Terkadang ketika Rita melihat diri Mashiro, ada rasa iba yang muncul. Dia ingin memeluknya karena memutuskan untuk lanjut menggambar manga.
“……Tapi meski kita ikut campur sekarang ini, hasilnya hanya akan sama saja. Shiina jadi semakin terkenal setelah memenangkan penghargaan manga. Setelah karyanya diadaptasi menjadi drama, mereka memutuskan untuk membuat animenya. Dia sudah benar-benar menjadi pusat perhatian sekarang ini.”
“Mm…..memang benar sih, tapi…meski begitu, apa tidak ada cara untuk mempertahankan hubungannya? Jika mimpinya menjadi kenyataan, dia akan sangat sibuk dan terus berusaha untuk lebih meningkat lagi……pada akhirnya, dia tidak bisa meminta bantuan siapapun.”

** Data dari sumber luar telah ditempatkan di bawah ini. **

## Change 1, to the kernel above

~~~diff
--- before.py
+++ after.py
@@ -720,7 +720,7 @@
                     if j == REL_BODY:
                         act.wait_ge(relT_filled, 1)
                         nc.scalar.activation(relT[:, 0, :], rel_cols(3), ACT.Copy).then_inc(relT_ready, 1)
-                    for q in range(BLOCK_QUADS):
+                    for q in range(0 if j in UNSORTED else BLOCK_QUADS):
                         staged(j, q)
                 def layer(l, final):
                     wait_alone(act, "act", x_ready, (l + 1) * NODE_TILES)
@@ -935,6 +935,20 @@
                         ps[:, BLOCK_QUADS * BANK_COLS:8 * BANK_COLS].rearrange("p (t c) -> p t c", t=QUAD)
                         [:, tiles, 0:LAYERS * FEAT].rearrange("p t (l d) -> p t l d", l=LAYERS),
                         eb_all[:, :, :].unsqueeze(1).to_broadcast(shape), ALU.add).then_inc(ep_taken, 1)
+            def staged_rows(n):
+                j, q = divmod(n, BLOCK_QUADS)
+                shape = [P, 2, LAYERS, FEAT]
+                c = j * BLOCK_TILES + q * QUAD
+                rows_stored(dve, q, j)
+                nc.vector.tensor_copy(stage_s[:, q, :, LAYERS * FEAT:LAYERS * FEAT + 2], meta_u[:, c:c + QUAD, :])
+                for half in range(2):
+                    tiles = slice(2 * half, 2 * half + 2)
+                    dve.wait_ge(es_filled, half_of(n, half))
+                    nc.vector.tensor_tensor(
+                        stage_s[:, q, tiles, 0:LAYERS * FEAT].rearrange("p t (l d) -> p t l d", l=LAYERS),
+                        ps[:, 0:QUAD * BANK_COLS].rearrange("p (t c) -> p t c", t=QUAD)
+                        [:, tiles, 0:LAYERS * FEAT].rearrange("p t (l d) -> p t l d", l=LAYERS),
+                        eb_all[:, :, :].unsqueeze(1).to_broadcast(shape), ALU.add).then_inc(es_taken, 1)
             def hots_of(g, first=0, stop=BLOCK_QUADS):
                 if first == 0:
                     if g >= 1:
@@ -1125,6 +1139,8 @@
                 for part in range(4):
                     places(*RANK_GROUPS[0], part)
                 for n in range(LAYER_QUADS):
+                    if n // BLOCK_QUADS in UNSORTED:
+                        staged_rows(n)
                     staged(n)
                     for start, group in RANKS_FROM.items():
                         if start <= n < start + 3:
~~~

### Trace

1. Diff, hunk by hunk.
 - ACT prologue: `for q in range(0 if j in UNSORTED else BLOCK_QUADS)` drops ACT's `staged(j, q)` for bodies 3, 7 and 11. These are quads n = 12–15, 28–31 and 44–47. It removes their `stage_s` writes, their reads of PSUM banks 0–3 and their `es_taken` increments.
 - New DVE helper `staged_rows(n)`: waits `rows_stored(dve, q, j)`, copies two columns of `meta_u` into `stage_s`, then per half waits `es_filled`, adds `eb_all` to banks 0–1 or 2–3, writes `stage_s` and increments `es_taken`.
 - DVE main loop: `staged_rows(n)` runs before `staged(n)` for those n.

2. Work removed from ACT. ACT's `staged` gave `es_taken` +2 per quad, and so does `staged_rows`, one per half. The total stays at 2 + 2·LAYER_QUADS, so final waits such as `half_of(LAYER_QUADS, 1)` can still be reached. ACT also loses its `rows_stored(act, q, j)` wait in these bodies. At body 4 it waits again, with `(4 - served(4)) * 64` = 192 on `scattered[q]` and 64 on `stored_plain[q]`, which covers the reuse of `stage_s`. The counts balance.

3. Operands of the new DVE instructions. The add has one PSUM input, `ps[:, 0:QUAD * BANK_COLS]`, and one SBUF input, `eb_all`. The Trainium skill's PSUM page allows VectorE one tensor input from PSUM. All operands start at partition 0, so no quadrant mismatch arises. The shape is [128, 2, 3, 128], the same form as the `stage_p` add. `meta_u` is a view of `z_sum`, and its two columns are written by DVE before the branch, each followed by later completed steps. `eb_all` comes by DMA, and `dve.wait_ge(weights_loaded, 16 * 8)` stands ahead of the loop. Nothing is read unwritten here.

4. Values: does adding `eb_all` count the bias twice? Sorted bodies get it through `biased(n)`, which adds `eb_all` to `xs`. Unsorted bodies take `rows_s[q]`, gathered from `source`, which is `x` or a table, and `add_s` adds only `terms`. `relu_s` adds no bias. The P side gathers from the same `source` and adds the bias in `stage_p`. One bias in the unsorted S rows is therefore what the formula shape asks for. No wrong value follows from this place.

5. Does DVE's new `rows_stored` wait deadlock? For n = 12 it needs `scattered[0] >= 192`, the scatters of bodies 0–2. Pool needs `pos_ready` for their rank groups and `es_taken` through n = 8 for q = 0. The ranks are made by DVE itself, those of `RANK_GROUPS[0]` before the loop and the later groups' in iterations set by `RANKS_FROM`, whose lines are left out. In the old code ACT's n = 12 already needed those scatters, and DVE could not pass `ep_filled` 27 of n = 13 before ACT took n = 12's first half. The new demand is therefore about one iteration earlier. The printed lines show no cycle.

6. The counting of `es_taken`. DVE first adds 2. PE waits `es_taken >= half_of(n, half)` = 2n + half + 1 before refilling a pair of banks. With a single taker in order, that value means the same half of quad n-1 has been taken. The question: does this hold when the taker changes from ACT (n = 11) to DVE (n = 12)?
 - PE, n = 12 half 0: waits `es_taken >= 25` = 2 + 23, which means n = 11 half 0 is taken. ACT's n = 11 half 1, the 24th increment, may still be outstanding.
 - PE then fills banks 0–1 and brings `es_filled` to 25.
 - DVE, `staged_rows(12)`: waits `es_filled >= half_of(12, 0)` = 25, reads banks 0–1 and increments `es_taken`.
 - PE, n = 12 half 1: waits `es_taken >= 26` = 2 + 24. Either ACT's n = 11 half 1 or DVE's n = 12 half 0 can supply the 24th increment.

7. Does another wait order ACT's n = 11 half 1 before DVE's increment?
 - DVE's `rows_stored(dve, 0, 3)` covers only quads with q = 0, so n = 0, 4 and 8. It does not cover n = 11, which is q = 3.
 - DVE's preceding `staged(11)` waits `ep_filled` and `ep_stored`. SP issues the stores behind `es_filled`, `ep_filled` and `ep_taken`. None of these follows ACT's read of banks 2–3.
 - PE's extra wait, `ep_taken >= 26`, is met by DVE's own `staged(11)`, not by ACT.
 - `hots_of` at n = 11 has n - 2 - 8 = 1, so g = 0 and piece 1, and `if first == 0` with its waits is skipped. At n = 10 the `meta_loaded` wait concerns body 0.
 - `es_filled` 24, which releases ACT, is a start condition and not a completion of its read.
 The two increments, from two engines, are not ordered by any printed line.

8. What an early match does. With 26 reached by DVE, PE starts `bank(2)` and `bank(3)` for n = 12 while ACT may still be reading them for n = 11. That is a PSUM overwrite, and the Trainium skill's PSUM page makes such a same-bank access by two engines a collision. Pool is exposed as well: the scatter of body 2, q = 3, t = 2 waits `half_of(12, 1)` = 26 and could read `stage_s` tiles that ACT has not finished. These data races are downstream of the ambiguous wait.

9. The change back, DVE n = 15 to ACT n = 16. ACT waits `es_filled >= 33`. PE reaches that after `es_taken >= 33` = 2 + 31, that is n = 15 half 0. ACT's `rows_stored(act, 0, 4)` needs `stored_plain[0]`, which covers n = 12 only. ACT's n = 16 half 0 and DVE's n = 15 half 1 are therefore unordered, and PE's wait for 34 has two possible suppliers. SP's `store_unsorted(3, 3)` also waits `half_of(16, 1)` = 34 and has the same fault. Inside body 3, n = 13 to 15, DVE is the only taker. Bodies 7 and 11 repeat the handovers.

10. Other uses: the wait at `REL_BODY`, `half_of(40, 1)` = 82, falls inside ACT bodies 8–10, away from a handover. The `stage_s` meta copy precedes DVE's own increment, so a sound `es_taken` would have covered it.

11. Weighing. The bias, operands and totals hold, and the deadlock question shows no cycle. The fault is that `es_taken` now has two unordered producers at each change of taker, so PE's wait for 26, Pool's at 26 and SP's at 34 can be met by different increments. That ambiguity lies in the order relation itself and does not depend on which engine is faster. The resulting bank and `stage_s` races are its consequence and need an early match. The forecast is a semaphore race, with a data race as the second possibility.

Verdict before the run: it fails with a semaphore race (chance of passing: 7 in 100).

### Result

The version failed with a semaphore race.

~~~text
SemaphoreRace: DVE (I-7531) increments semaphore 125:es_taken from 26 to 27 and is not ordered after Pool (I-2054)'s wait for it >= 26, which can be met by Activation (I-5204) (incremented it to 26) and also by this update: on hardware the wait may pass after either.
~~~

“Meski begitu, Shiina bisa menenangkan pikirannya sedikit demi sedikit. Dia bisa terbiasa dengan pekerjaannya dulu, dan tidak perlu memikirkan hal lainnya ketika sedang sibuk.”
“……”
Rita menatap Ryuunosuke yang berbicara dengan tenang.
“Kenapa kau menatapku seperti itu lagi?”
“Tidak apa-apa. Aku hanya terkejut dengan yang Ryuunosuke katakan.”
“Sampai sini saja ya. Aku mau pulang karena tersinggung.”
Ryuunosuke menghentikan langkahnya dan berbalik arah.
“Oh, tunggu. Apa Ryuunosuke bisa tanggung jawab jika aku kenapa-napa?”
“……”
“Beberapa hari yang lalu di jalan ini, tampaknya terjadi kecelakaan serius.”
“……”
Ryuunosuke berbalik arah lagi dan mulai berjalan kembali. Rita mengejarnya dengan berlari-lari kecil dan berhasil berjalan berdampingan dengan Ryuunosuke lagi.
“Mungkin saja yang dikatakan Ryuunosuke itu benar adanya, jika terus melangkah maju sedikit demi sedikit, suatu saat usaha tersebut akan berbuah manis. Selama tidak berhenti ataupun menyerah……Mashiro akan mampu memaafkan dirinya sendiri dan juga Sorata.”
Dia tahu kalau hal itu memang tidak mudah dilakukan. Dia juga tidak tahu butuh waktu berapa lama sampai itu bisa terjadi. Setahun, tiga tahun, lima tahun kemudian……atau mungkin sepuluh tahun kemudian, dan mungkin saja lebih dari itu. Tapi tetap saja, mereka memiliki keyakinan untuk maju. Dengan mempercayai hal itu, dia bisa lega mengetahui kalau Sorata dan Mashiro sedang berusaha sebaik mungkin.
Bagaimanapun juga, apa yang dikatakan oleh Ryuunosuke itu benar. Masalah antara Sorata dan Mashiro hanya bisa diselesaikan oleh mereka berdua seorang.
Sambil membicarakan hal tersebut, mereka berjalan mendekati taman kecil. Jalan yang menuju ke apartemen tempat di mana Rita tinggal sudah terbilang aman untuk saat ini karena ada banyak kerumunan orang yang muncul dari stasiun sekitar dan lampu jalannya juga terang-benderang.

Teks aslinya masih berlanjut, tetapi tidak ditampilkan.